EM: Avete un immaginario visivo digitale molto contemporaneo, cosa volete restituire al pubblico di Lecce?
GDU, GAB: Siamo molto attenti a ciò che succede soprattutto nel panorama contemporaneo nazionale e cerchiamo di costruire un immaginario che in qualche maniera comunichi anche oltre i confini territoriali. Se da un lato, infatti, diamo importanza alla presenza, dall’altro riconosciamo che esiste anche un pubblico digitale. Ci piace quindi pensare a una restituzione che parte da qui ma che va oltre il territorio per cercare di affiancare al pubblico di Lecce, un pubblico più ampio.
Palai
Il progetto nasce da un’idea di Daniele Balice e Nerina Ciaccia, rispettivamente direttori delle gallerie parigine Balice Hertling e Ciaccia Levi, entrambi di origine pugliese. “Palai” – dal dialetto griko locale “palazzo” coinvolge otto gallerie – Antenna Space (Shanghai), Blum & Poe (Los Angeles, New York, Tokyo), Sadie Coles HQ (Londra), Bill Cournoyer / The Meeting (New York), LAYR (Vienna, Roma), LC Queisser (Tbilisi) e per l’Italia Veda (Firenze) e ZERO… (Milano) – e artisti internazionali nella storica sede di Palazzo Tamborino Cezzi invitandoli ad attivare uno scambio in un territorio decentralizzato. Palai ha inoltre attivato un dialogo con il territorio coinvolgendo il Comune di Lecce, l’Accademia di Belle Arti, l’ADSI – associazione Dimore storiche, Terraterra art residency, e PIA Studio. Abbiamo chiesto a due delle gallerie coinvolte, ZERO…, Milano e VEDA, Firenze di raccontarci il loro punto di vista.

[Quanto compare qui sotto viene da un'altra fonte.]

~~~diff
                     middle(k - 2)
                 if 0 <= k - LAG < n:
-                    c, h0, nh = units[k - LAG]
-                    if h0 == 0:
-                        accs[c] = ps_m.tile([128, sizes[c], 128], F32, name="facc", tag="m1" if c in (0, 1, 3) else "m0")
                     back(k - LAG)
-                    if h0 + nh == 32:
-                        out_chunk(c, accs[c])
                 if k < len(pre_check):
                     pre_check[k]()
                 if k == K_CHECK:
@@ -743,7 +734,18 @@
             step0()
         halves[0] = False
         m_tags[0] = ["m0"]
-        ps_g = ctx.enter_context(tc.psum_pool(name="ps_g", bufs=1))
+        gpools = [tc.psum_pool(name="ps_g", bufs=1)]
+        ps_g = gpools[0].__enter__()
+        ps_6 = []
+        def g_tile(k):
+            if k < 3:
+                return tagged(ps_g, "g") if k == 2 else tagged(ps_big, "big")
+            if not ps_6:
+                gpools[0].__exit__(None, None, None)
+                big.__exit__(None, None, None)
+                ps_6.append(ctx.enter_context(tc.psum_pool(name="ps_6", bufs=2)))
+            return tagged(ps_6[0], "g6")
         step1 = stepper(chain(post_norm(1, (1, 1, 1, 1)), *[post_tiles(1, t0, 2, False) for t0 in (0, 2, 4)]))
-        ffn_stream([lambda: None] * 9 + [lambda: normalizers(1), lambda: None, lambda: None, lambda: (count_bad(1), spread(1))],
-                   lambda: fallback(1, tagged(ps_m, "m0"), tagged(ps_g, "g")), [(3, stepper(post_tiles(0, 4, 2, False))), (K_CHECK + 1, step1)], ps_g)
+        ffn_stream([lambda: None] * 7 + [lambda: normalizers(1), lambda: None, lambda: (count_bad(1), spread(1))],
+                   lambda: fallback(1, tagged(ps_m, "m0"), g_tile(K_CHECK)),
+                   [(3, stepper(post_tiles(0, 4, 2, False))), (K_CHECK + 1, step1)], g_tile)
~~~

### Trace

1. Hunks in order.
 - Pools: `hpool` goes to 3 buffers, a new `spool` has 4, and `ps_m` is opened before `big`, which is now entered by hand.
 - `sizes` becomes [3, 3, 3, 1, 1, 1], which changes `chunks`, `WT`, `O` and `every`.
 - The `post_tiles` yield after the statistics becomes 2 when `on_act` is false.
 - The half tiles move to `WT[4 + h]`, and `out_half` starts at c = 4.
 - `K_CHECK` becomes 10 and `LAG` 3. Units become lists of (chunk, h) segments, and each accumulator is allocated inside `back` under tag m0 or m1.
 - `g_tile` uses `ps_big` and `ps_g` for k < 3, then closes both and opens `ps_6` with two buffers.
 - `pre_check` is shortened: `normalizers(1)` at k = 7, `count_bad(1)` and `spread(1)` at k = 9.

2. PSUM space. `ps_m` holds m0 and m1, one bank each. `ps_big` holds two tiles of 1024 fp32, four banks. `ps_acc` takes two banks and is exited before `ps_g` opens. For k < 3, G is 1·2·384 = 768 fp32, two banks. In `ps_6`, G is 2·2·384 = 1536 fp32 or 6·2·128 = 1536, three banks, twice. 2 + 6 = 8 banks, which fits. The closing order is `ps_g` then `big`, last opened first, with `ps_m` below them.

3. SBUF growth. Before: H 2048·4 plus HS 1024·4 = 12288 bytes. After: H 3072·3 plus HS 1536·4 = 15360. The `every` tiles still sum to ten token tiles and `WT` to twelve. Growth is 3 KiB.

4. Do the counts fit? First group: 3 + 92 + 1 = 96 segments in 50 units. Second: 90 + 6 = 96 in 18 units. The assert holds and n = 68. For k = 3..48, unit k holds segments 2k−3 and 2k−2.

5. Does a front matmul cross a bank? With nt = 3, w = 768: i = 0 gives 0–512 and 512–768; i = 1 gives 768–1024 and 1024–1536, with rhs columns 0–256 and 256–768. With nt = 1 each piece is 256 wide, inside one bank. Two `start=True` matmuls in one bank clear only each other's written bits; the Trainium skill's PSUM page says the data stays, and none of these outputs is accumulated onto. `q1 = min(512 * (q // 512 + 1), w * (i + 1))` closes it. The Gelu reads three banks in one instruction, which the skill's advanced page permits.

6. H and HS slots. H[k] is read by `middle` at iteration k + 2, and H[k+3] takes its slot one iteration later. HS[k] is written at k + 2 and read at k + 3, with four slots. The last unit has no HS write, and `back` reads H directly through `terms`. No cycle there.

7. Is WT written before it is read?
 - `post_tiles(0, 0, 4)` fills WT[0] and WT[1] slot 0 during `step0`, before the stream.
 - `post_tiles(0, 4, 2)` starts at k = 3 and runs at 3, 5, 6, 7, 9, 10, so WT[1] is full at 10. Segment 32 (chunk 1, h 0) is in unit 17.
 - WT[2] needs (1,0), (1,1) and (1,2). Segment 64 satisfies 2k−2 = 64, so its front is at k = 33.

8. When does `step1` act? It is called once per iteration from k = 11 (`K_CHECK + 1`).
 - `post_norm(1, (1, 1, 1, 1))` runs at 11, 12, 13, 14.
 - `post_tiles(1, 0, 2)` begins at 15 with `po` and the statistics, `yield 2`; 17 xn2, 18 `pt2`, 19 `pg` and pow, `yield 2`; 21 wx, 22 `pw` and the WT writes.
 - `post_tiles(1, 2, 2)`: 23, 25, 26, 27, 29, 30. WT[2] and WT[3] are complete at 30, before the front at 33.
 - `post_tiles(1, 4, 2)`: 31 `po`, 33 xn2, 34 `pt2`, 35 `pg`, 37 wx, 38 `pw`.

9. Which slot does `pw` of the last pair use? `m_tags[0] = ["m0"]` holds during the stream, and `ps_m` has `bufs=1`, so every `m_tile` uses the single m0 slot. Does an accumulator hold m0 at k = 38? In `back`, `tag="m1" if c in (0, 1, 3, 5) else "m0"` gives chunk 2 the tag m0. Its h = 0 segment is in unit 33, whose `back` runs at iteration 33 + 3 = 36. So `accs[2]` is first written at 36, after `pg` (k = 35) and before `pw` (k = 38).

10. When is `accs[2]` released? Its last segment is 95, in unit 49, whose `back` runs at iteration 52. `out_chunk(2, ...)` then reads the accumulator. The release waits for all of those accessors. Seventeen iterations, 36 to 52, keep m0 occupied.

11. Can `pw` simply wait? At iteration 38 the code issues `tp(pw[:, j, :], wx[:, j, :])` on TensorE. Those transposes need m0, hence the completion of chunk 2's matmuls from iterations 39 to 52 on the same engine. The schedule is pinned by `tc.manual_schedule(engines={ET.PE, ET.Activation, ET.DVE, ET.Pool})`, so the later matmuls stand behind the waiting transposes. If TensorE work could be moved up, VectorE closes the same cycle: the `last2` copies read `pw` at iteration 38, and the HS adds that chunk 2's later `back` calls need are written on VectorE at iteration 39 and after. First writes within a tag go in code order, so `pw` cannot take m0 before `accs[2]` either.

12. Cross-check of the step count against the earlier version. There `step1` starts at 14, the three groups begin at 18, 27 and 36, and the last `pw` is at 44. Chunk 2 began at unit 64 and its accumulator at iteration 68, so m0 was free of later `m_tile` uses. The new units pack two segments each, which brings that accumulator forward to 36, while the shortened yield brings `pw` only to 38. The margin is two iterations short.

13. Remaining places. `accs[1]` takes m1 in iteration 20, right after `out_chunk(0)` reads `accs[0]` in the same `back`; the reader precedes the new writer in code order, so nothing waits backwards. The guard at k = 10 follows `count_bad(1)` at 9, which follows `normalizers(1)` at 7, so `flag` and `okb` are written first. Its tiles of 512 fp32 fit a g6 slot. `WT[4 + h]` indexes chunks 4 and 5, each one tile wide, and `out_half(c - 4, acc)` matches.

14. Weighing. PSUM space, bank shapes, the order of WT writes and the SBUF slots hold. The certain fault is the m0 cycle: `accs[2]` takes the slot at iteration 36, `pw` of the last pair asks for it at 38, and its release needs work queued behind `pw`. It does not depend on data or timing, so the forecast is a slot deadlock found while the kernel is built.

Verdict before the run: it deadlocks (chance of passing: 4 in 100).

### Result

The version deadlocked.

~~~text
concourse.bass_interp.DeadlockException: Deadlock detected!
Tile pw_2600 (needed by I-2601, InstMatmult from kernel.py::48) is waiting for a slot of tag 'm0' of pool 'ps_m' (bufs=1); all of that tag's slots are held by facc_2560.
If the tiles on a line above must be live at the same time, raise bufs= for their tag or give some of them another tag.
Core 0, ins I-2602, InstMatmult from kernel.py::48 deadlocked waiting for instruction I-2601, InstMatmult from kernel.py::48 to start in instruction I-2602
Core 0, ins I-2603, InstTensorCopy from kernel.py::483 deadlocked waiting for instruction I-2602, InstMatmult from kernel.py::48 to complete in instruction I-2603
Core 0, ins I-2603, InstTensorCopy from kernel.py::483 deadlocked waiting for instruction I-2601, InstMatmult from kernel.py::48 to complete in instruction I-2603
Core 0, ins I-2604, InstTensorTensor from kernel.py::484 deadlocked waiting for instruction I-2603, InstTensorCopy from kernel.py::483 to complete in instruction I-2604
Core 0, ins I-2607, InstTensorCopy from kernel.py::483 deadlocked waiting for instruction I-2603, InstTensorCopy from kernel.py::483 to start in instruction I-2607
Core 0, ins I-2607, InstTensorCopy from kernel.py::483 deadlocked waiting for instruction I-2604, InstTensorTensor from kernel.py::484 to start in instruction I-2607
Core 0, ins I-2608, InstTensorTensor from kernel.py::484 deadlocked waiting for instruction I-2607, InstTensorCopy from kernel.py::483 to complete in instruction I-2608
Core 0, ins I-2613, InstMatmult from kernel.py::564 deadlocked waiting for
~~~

EM, IG: Cosa vuol dire per una galleria inserita nel tessuto culturale di una città come Milano proiettare la sua ricerca nel contesto di Palai, in una città diametralmente opposta? Come cambia il lavoro sulla selezione degli artisti e anche delle opere?”
Paolo Zani, Claudia Ciaccio: L’idea è quella di trasferire la nostra proposta in un contesto diverso, ma altrettanto dinamico e interessante. Stimolante e con risultati incoraggianti lo sviluppo di quest’opportunità. Condividere con colleghi stimati e un pubblico eterogeneo e curioso un’esperienza di dialogo e collaborazione in un luogo effettivamente adatto ad accogliere tale situazione è stato molto soddisfacente. Un progetto che speriamo possa ripetersi ed evolvere. Il ricordo di Lecce, in questi grigi giorni autunnali, è più che mai vivo.
EM, IG: Cosa vuol dire per una galleria italiana come VEDA, che lavora con artisti prettamente internazionali, proiettare la sua ricerca nel contesto di Palai? Ha incidenza sulla selezione degli artisti e delle opere?
VEDA: Prendere parte a un progetto come quello di Palai è stata sicuramente un’ottima occasione per connetterci al panorama italiano. Pur rappresentando artisti prettamente internazionali, c’è da sempre in VEDA la volontà di portare e restituire qualcosa “a casa”. Palai è stato in questo senso l’occasione per far conoscere al pubblico italiano una selezione di artisti ancora poco conosciuti nel panorama nazionale ma la cui ricerca è molto apprezzata all’estero.
Salgemma
Salgemma è un progetto di comunicazione, editoria e formazione per l’arte e la cultura contemporanea nato nel 2020 in Puglia a cura di Roberta Mansueto e Rosita Ronzini. Il progetto si sviluppa su una piattaforma digitale con l’obiettivo di valorizzare il panorama artistico e culturale contemporaneo pugliese oltre i confini regionali attraverso un magazine di interviste e approfondimenti, una newsletter, un calendario di eventi, una mappa in continuo aggiornamento e diversi servizi per la comunicazione. Salgemma ha come obiettivo valorizzare una geografia dell’arte in Puglia e incoraggiare una nuova produzione culturale, creando occasioni di scambio e incontro per avvicinare un pubblico sempre più ampio attraverso la comunicazione digitale e editoriale.